Bonne fête aux Romuald

Aujourd’hui à la une

Les évènements notables

1953 – Exécution du couple Rosenberg accusé d’espionnage au profit de l’URSS

Julius et Ethel Rosenberg sont exécutés aux États-Unis pour avoir transmis des secrets atomiques à l’Union soviétique. Leur procès, controversé, symbolise les tensions extrêmes de la guerre froide et la paranoïa anticommuniste qui règne dans l’Amérique des années 1950.

1940 – Les troupes allemandes découvrent un train transportant les archives secrètes du GQG français

Alors qu’elles avancent vers Bordeaux, les forces allemandes tombent sur un train abandonné contenant les archives du Grand Quartier Général français. Cette découverte fournit à l’ennemi des informations stratégiques précieuses sur l’organisation militaire française.

1885 – La statue de la liberté reçoit un accueil triomphal de la part des américains

Le 19 juin 1885, le navire français Isère arrive dans le port de New York transportant les 214 caisses contenant les pièces démontées de la statue de la Liberté, don du peuple français au peuple américain. L’accueil est triomphal : une flotille de bateaux et des milliers de New-Yorkais saluent son arrivée. La statue, œuvre du sculpteur Frédéric Auguste Bartholdi, sera assemblée sur son socle et officiellement inaugurée le 28 octobre 1886.
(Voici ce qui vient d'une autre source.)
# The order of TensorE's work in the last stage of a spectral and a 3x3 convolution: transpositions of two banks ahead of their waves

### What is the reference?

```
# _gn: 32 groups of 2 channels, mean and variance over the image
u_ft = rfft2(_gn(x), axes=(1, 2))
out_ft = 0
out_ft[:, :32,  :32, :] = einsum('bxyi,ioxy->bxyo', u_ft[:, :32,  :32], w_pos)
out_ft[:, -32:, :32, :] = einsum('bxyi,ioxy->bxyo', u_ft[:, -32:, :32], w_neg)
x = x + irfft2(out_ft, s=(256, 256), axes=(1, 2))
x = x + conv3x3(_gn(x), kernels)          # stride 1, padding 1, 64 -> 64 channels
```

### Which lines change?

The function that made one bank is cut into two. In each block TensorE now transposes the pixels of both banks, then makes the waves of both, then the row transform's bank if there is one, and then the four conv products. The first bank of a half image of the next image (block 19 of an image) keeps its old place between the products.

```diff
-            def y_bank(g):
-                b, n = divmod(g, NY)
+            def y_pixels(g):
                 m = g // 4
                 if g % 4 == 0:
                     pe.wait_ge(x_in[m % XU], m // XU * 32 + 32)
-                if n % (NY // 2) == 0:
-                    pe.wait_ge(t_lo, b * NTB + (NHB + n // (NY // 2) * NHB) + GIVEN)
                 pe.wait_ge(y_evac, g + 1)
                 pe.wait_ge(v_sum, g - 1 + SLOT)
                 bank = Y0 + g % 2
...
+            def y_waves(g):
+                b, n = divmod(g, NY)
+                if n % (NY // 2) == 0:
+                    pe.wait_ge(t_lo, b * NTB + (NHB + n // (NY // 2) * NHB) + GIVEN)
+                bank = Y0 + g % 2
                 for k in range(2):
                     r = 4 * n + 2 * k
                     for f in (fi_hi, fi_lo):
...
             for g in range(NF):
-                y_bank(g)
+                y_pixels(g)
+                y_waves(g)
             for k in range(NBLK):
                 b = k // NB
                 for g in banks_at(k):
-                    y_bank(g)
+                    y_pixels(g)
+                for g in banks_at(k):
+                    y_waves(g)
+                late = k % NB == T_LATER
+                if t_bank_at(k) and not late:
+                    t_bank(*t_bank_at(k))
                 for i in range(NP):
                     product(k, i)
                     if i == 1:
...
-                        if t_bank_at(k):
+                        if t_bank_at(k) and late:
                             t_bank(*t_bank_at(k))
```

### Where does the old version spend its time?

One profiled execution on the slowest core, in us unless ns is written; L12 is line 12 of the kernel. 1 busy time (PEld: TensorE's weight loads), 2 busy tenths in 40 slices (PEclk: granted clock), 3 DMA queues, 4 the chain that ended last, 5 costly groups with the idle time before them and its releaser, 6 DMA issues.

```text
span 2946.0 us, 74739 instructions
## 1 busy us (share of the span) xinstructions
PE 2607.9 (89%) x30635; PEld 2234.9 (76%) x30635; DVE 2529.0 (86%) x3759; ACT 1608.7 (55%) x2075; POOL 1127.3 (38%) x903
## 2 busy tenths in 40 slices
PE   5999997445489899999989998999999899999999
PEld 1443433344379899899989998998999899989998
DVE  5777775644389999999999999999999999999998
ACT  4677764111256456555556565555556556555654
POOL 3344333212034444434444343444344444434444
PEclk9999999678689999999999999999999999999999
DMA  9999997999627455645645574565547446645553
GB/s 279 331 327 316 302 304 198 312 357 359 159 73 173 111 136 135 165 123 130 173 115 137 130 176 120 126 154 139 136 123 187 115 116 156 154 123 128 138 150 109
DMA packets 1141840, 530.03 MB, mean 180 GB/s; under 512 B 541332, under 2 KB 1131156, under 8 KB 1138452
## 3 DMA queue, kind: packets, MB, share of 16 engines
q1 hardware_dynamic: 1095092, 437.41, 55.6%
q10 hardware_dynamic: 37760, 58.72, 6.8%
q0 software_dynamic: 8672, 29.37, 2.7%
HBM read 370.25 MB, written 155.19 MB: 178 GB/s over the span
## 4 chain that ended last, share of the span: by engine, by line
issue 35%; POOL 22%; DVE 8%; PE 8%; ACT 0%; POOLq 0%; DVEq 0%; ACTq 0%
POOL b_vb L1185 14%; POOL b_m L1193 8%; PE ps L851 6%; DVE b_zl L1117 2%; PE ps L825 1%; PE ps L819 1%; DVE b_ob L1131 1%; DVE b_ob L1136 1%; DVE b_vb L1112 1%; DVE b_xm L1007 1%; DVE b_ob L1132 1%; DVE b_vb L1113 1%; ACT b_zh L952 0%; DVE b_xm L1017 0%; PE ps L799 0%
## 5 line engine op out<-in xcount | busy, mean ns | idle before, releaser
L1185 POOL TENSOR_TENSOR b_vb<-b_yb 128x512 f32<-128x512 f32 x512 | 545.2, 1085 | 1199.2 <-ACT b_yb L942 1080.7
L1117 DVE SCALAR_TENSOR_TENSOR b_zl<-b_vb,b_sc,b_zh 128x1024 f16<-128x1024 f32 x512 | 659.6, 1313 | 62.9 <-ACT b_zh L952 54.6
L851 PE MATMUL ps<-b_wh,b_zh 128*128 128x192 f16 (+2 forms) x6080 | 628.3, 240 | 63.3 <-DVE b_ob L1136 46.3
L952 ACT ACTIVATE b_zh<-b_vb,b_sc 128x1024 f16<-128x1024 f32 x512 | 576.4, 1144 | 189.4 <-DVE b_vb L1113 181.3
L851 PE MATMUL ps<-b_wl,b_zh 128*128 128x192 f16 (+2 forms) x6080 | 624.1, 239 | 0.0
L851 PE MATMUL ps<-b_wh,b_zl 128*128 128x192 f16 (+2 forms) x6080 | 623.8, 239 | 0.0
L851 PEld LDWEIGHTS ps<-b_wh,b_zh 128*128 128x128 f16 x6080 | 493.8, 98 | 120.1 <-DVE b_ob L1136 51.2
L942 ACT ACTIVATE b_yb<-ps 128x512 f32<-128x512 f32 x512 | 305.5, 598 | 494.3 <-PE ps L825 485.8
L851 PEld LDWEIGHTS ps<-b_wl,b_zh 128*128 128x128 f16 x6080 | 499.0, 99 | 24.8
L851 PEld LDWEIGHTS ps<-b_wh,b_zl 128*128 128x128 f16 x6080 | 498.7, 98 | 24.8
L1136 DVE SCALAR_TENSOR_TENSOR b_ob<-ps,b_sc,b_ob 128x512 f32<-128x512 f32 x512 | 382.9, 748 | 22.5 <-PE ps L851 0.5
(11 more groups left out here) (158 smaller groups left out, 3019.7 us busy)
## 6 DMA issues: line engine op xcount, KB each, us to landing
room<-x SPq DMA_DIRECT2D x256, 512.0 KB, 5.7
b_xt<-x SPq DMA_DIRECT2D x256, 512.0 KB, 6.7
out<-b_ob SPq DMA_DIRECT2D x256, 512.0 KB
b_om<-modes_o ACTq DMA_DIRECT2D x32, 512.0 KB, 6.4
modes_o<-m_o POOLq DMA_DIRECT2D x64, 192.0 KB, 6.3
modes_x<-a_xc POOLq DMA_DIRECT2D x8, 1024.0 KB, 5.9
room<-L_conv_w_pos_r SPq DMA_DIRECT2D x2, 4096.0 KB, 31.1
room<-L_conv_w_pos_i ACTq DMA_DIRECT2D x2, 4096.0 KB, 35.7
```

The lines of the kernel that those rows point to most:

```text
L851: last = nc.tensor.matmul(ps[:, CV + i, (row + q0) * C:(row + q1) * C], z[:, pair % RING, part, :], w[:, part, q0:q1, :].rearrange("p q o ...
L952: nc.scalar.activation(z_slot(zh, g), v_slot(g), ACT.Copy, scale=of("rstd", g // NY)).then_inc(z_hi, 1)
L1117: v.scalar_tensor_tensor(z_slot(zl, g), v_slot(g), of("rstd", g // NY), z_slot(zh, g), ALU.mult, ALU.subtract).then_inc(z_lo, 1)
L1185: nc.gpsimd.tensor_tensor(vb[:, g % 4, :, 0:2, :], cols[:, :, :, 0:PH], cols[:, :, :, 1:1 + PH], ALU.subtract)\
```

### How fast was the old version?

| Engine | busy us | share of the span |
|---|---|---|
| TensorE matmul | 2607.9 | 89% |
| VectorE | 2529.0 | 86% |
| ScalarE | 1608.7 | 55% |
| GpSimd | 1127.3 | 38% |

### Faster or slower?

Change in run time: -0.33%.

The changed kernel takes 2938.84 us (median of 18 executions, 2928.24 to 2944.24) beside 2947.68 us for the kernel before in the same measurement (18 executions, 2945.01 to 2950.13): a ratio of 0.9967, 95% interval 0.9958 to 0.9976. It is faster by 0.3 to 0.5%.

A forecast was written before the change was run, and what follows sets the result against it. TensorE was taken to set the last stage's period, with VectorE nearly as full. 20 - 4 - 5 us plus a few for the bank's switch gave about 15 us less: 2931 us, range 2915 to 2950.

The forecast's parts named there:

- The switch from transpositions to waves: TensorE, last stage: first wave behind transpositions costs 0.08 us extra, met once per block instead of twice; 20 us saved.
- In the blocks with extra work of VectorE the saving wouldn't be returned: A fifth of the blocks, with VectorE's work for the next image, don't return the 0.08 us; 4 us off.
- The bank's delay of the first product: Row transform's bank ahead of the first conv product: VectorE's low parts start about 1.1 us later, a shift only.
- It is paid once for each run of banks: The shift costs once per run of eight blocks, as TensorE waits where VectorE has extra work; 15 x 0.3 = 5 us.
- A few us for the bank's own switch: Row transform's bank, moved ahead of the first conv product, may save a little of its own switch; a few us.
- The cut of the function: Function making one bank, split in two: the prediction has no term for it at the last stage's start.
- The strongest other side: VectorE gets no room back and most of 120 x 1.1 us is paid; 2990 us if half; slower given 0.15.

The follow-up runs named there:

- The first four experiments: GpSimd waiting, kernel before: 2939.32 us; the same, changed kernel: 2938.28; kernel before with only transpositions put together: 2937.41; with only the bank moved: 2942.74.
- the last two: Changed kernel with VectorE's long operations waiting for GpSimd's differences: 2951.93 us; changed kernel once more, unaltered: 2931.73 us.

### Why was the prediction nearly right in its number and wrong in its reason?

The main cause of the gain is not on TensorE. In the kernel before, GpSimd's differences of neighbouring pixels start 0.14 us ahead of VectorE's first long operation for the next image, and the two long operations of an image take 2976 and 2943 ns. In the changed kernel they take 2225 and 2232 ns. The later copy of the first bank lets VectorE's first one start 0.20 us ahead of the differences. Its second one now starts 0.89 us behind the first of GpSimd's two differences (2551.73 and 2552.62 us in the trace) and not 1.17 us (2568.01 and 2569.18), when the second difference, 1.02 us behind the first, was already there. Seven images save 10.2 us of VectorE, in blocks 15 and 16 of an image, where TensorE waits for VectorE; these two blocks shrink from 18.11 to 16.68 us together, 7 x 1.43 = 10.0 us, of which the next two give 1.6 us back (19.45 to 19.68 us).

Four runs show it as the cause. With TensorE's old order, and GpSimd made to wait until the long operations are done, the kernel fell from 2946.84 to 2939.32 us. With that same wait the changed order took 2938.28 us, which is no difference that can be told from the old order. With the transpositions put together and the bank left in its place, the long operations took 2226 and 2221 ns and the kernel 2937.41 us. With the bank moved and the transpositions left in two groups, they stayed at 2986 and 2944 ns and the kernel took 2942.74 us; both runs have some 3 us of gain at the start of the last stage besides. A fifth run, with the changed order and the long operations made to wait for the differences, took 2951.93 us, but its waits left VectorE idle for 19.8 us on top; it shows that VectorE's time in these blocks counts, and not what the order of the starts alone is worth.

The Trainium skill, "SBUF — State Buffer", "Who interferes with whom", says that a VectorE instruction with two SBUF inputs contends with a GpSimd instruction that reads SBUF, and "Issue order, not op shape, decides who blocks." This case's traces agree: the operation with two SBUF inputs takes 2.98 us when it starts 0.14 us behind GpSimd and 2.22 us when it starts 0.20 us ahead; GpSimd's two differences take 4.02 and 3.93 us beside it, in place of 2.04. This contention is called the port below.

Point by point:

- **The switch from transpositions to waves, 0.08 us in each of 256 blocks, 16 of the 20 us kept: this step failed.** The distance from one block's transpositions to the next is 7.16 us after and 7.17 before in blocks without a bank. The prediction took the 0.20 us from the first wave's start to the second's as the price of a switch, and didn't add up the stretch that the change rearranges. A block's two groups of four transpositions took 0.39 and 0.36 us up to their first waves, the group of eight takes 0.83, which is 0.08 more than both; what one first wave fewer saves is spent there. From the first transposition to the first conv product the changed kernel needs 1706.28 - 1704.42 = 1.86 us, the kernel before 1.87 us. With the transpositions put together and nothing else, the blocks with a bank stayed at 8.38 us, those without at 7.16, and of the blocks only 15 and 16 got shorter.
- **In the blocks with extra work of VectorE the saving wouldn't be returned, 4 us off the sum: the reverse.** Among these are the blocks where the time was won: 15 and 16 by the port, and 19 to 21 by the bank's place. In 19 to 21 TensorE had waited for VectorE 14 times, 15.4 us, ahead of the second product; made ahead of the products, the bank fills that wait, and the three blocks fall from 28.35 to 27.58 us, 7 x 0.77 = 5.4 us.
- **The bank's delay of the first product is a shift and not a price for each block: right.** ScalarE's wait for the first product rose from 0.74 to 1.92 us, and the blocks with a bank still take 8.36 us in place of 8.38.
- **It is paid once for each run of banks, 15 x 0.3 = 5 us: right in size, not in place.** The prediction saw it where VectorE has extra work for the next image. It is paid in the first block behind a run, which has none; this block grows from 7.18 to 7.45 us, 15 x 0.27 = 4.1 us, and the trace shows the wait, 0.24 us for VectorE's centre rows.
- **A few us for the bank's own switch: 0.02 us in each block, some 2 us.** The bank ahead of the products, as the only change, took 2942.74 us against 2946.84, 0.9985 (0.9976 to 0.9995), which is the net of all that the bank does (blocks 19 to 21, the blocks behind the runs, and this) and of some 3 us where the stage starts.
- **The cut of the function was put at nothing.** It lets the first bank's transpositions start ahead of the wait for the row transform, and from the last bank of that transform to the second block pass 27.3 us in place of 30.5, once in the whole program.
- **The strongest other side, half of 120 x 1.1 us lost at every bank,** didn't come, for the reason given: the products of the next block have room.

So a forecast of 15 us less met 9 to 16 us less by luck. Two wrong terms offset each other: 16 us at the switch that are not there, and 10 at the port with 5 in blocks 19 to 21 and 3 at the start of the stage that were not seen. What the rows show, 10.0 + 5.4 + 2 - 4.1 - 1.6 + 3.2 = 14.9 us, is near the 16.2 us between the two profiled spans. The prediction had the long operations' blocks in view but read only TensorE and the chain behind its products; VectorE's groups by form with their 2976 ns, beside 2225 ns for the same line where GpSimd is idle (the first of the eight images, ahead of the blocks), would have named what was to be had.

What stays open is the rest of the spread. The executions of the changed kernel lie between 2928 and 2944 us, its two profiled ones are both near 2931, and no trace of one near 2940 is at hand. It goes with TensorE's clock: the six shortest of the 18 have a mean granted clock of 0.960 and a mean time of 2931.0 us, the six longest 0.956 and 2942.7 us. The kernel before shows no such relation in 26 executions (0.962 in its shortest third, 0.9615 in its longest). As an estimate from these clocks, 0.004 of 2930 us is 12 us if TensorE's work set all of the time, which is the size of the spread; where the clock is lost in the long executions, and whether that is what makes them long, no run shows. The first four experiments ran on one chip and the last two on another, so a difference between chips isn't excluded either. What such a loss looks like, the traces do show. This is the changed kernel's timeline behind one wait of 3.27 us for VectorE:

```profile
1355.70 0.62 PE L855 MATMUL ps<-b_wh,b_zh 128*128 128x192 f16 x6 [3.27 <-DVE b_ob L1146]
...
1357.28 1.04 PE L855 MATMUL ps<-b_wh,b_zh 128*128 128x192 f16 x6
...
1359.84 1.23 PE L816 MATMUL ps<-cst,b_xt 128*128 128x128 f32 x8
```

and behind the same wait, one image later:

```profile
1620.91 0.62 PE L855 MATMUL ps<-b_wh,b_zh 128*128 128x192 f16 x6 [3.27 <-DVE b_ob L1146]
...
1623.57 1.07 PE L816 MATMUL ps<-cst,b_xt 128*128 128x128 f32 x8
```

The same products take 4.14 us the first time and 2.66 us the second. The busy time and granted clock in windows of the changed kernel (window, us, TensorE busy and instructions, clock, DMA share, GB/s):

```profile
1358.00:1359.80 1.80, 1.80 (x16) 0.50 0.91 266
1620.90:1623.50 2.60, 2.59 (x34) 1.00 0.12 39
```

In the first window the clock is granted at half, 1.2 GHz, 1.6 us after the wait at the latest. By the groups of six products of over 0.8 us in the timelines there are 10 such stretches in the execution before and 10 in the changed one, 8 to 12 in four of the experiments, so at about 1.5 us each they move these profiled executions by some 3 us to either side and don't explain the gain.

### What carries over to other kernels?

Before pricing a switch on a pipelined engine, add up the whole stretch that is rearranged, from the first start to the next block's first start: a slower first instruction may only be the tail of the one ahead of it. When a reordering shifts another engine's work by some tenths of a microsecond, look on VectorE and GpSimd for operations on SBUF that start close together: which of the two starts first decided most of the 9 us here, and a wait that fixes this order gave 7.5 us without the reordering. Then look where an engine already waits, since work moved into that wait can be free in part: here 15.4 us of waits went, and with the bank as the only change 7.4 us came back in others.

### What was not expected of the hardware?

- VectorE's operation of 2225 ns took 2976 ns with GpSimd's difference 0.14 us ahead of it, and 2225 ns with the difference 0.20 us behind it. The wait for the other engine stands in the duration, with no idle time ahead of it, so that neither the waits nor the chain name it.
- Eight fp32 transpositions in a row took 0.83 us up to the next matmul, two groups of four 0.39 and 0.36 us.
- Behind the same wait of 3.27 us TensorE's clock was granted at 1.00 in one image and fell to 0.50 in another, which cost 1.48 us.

1867 – Décès de Maximilien d’Autriche, empereur du Mexique

Imposé par Napoléon III comme empereur du Mexique, Maximilien est capturé par les républicains de Benito Juárez et exécuté. Son destin tragique illustre l’échec de l’expédition française au Mexique et marque la fin d’une tentative de monarchie imposée par l’Europe en Amérique latine.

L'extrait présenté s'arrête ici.